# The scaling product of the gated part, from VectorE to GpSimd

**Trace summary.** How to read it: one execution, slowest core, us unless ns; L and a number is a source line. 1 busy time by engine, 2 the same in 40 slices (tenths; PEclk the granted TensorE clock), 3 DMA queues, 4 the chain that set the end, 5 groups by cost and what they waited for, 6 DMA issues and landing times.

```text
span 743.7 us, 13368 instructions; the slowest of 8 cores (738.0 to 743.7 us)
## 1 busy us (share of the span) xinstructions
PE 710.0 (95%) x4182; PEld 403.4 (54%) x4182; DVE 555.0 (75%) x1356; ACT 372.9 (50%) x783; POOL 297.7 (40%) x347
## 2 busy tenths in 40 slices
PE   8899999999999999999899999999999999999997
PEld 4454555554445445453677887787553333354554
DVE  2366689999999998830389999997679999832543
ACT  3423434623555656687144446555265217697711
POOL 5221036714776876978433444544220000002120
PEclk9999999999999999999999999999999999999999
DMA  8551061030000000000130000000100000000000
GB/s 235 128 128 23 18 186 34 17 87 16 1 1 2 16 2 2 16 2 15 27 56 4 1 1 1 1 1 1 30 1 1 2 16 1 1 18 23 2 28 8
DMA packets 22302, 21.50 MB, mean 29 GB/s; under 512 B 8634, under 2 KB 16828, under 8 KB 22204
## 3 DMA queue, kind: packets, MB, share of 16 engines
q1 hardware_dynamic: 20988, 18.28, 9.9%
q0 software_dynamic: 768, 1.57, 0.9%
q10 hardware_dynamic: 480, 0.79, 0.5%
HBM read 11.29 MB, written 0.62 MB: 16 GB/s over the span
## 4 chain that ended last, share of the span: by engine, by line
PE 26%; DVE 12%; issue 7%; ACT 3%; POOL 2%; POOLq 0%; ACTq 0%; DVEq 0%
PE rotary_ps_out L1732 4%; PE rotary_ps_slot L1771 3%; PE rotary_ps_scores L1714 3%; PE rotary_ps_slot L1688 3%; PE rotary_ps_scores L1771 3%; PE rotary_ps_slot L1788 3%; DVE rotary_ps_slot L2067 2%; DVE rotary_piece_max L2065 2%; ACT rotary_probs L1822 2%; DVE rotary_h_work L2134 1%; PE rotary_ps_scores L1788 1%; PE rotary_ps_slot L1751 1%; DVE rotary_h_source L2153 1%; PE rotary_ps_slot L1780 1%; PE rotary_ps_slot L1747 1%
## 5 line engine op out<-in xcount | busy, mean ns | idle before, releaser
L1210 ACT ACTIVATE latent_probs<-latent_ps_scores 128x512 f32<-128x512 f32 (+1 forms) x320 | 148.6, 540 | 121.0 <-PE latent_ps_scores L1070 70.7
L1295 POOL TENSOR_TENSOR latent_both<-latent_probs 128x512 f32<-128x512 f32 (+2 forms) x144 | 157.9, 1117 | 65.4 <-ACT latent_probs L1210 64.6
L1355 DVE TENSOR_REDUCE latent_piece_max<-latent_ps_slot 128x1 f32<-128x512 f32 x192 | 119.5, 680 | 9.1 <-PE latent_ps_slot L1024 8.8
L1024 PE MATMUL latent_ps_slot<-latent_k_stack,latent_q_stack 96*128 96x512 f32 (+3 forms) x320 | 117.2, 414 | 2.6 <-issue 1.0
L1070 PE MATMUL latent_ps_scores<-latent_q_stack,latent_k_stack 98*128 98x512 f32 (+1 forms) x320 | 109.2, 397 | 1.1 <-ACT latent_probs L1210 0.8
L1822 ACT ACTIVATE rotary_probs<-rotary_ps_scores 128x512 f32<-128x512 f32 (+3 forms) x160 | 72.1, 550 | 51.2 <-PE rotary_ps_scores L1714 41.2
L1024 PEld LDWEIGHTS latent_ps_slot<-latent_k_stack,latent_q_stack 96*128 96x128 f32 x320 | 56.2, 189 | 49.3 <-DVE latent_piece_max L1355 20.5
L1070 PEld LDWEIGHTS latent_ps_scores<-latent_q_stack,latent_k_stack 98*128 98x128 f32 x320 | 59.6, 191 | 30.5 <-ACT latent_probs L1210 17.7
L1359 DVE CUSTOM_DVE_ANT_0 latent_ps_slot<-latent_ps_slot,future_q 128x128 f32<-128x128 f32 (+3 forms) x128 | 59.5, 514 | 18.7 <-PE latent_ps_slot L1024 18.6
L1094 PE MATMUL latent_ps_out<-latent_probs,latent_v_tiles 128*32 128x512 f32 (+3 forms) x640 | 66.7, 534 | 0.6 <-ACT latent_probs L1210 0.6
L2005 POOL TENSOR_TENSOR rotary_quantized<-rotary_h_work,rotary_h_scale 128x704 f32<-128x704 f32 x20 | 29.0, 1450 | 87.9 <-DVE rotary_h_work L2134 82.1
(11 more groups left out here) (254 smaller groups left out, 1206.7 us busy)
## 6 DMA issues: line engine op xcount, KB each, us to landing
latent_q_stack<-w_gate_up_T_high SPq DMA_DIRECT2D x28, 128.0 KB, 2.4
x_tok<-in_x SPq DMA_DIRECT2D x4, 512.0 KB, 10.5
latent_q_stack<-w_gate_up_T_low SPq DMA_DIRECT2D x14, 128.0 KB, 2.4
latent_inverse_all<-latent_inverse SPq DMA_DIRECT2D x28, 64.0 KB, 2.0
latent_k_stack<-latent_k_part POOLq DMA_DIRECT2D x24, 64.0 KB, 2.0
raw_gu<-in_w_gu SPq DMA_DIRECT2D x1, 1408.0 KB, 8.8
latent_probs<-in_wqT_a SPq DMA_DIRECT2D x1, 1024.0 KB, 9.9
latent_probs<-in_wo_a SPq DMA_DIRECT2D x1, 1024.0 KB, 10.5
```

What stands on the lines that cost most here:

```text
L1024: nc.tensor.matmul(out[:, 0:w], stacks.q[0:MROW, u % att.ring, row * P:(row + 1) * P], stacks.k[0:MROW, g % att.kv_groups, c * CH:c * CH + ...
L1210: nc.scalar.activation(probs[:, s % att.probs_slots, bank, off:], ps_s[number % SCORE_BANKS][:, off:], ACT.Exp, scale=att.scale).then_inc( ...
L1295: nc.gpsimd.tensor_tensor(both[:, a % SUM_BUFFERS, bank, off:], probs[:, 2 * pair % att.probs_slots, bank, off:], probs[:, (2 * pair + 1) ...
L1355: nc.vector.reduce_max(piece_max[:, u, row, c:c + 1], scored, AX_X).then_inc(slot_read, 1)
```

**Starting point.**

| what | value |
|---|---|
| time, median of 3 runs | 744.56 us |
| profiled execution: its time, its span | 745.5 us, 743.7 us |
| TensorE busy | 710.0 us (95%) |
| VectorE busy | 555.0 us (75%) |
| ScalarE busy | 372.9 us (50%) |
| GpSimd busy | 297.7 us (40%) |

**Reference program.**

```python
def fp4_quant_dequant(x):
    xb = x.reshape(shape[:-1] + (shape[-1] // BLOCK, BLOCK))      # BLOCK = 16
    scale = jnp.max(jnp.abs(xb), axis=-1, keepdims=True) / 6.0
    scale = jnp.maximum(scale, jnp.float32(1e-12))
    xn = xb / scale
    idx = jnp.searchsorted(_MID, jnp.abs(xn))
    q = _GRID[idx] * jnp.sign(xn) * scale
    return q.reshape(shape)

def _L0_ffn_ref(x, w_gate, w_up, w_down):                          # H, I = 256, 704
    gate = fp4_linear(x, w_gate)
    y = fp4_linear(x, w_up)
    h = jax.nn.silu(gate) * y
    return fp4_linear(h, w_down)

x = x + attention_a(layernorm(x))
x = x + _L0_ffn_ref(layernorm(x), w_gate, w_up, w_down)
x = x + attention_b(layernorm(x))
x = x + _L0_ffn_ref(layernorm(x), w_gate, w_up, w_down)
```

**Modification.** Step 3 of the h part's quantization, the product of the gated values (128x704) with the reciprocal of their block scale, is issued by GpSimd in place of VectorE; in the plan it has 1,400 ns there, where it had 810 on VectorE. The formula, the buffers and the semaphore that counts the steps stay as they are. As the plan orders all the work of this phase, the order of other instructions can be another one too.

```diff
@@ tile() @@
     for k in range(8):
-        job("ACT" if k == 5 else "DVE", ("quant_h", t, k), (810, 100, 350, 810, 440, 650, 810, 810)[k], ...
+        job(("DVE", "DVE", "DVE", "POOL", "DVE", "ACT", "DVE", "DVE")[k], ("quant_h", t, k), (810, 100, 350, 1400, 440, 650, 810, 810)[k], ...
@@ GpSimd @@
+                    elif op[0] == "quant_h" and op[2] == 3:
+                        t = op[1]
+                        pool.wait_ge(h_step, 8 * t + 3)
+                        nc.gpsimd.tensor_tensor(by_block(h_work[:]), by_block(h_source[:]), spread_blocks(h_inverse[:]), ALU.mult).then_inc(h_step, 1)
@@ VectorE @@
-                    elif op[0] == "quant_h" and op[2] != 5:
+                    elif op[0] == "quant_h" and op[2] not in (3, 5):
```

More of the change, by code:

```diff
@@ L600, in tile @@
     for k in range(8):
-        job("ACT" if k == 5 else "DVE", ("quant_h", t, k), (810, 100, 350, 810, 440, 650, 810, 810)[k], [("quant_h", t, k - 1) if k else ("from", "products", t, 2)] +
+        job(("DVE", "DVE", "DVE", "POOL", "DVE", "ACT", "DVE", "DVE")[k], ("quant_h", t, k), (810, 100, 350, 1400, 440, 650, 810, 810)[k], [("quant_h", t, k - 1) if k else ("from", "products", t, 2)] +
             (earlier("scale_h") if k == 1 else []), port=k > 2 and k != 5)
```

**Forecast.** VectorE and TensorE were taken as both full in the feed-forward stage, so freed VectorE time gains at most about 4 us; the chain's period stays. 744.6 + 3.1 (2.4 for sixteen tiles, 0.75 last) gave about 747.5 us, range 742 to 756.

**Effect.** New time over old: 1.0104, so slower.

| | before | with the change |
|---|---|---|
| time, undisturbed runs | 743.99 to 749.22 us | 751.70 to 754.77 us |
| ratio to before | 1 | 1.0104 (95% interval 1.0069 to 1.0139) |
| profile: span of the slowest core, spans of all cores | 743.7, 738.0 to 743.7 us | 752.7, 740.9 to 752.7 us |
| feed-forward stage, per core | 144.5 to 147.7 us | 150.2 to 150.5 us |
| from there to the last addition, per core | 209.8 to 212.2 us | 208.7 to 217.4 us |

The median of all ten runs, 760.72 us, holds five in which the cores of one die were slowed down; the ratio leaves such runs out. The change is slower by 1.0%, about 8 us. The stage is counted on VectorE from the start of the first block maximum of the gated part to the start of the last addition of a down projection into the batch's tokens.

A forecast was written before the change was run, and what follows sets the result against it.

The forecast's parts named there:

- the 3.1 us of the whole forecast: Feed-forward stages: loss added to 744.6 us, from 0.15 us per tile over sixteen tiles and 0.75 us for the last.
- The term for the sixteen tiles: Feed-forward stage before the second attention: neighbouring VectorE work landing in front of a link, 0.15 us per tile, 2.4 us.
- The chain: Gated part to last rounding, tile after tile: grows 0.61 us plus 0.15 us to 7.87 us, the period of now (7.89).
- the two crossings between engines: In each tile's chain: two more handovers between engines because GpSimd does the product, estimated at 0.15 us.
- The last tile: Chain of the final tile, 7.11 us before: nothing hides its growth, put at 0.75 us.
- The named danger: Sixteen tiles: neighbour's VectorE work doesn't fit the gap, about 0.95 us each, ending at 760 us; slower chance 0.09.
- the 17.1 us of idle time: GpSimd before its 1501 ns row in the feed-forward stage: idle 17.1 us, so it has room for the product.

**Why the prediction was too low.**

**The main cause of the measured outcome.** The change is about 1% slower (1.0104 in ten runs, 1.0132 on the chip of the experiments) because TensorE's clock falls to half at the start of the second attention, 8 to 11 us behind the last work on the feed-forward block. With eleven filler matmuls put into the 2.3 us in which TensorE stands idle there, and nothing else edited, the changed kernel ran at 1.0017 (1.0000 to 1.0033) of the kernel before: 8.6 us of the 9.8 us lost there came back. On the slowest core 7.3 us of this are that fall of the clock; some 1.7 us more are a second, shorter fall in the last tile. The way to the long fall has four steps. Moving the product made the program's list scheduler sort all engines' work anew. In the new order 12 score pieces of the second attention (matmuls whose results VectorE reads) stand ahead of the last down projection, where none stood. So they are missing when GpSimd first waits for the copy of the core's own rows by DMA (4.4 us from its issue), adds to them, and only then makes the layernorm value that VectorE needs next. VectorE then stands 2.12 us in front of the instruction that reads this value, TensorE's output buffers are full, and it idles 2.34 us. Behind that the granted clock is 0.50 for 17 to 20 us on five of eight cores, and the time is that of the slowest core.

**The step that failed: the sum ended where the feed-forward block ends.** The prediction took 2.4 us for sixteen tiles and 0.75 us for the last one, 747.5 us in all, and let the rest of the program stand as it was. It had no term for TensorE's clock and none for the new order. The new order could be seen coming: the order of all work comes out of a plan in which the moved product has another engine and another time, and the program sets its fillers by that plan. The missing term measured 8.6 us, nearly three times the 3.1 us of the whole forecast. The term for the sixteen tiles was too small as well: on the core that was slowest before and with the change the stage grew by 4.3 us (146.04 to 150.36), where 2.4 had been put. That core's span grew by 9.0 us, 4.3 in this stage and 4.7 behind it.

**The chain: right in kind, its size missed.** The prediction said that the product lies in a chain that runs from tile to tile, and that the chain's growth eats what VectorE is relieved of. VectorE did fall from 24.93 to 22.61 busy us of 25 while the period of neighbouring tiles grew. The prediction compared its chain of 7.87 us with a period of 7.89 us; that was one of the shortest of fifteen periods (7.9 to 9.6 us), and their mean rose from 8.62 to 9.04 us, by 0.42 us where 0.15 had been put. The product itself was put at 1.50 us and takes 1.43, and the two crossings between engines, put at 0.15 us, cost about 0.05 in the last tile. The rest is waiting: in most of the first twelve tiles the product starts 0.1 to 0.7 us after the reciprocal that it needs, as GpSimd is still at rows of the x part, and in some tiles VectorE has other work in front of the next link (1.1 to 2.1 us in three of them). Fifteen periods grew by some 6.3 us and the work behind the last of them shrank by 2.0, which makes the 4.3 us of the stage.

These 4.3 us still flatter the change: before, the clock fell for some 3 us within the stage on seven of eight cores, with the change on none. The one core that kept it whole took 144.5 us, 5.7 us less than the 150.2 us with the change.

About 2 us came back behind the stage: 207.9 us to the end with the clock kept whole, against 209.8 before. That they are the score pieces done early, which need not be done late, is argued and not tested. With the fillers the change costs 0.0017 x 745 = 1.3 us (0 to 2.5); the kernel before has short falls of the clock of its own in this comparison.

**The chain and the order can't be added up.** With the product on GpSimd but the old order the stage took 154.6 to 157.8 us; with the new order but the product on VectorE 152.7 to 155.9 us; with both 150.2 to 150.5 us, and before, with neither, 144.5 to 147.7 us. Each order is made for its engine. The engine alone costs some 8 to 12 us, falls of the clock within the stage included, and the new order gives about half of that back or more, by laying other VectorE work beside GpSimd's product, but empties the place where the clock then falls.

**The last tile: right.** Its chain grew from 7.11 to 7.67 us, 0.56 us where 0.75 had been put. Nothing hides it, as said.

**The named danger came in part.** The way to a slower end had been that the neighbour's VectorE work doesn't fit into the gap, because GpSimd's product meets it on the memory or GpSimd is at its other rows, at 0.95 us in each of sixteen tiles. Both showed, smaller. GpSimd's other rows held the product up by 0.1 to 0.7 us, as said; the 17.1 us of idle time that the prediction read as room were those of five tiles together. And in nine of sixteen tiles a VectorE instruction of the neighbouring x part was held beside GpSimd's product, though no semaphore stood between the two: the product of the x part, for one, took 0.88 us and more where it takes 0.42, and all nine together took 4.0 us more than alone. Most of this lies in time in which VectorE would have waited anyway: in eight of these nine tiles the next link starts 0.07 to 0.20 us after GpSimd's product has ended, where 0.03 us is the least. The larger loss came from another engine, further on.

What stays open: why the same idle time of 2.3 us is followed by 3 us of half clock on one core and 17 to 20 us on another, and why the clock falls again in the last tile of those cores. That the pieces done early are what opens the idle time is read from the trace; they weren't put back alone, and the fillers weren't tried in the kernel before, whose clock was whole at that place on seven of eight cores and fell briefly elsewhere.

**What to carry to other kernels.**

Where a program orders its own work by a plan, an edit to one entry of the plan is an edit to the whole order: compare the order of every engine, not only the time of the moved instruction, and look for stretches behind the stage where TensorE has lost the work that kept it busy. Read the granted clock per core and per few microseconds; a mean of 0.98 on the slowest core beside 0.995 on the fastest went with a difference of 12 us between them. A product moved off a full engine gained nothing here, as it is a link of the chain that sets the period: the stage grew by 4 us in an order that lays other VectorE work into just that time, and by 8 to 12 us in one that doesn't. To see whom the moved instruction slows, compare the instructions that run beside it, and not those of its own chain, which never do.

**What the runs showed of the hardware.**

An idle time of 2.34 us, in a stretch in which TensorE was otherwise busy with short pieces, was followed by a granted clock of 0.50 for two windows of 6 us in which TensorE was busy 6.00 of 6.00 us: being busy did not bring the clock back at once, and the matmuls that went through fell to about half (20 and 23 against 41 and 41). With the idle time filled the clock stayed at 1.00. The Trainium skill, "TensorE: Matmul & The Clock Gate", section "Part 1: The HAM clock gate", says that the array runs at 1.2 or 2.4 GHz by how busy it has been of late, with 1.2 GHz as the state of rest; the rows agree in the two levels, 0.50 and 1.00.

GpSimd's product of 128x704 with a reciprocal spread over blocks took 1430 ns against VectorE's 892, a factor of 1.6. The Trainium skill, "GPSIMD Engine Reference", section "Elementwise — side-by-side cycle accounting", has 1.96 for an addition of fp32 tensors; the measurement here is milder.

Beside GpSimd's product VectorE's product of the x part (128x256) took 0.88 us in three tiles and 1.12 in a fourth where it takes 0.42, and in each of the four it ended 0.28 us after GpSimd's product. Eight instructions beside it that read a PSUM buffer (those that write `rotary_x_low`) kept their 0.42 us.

◇ ◇ ◇ ◇ ◇ ◇ ◇

What to produce: Go through the records above line by line and say how many lines include "issues", giving only that number.

Solved problem: 2